В общем-то, да, только для нее это — кадр из телепередачи «Клуб путешественников», и только, никаких эмоций, красивое, но чужое. А для них здесь, для Славки — может быть, та вершина, к которой человек ползет всю жизнь и доползет вряд ли — из числа приехавших из Харбина, во всяком случае… Холм — «капитолий», где живут миллионеры и, мягко говоря, «куртизанки». Не та компания!
И на фоне этого далеко не вершителем показался ей Славка, такой деятельный и сильный мужчина. Слетел он в ее глазах со своих иностранно-строительных высот и стал совсем прежним, что кружил по доброте душевной в вальсе на школьных вечерах девчушек из их класса по очереди, с разрешения невесты, такой же девчушки.
— Хочешь передохнуть? Тут есть маленький парк поблизости.

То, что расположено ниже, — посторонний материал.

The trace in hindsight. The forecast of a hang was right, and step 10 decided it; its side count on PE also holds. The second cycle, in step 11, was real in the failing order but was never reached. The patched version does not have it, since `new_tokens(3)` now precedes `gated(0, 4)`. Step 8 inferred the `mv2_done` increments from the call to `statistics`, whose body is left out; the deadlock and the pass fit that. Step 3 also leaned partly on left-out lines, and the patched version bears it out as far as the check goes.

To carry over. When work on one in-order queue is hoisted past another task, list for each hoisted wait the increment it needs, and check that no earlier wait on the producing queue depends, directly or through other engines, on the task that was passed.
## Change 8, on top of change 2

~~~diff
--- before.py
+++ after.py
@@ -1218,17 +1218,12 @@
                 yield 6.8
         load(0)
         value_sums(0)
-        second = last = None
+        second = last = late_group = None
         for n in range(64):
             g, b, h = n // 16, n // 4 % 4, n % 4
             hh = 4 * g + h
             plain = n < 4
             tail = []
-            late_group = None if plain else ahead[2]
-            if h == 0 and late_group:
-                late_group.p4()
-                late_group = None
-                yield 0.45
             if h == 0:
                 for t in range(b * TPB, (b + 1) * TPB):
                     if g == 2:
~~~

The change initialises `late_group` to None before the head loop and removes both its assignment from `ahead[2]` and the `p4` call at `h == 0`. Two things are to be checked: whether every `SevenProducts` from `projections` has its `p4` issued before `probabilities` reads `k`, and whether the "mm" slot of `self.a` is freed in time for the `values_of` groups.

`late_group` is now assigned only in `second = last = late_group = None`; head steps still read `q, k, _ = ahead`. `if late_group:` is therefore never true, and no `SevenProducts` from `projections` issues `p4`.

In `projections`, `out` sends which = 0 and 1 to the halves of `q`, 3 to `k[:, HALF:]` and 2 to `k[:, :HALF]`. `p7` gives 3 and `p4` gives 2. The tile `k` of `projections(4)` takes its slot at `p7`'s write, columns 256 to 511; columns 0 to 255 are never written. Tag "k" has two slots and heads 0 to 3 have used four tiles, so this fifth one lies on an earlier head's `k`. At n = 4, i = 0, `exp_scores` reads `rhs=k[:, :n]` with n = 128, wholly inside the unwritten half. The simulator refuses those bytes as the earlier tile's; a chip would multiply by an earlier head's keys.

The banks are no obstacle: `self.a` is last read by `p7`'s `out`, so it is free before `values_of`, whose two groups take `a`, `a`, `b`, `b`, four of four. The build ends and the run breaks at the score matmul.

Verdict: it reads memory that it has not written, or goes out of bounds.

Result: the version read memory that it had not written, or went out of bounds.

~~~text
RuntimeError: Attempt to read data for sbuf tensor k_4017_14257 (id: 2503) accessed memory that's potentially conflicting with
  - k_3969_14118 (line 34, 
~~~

На подъем вела дорожка асфальтовая, полированная от влаги — прошел дождик, мелкий и теплый. Руденко держал ее под руку, она могла запросто слететь на своих парадных каблуках. Срезанная, слоеная, песочного цвета, скала шла справа, заслоняя порт и море до поворота. И вдруг — совсем крохотный зеленый пятачок возле самой воды, темные, штормами наклоненные стволы деревьев и камни — бурые валуны, замшелые и скользкие после дождя и отлива. Запах мокрой травы и тишина, каждый всплеск слышен, словно это остров необитаемый… Был тот краткий миг суток, когда день уже, по существу, кончился, а вечер только занимался, еле ощутимая тень легла на все видимое — бухту, сизую, взрыхленную невысокой волной, размытые расстоянием голубоватые столбы Сити и почти прозрачную арку моста.
Постоять бы тихо в садике этом с Руденко и поговорить: есть им о чем, целая жизнь прогрохотала после того школьного вальса. И, может быть, несправедлива она к нему: не для того только, чтоб разузнать, возит он ее по этому городу. И его тоже связывает с нею нечто чистое — пора отрочества, когда полна благородного мужества медь духового оркестра, и взлет на повороте плиссированного фартучка, и косёнки с праздничным бантом — прекрасны, независимо от всего того, что творится во внешнем взрослом мире (страшноватый быт японской оккупации). Когда ничто и ничем еще не замутнено — позднее наступит расчетливость, мужская страсть, компромисс. И Маша — позднее… — то, что заставит тогдашнюю Лёльку негодовать и рвать себя надвое между подружками из одного класса и одного райкома!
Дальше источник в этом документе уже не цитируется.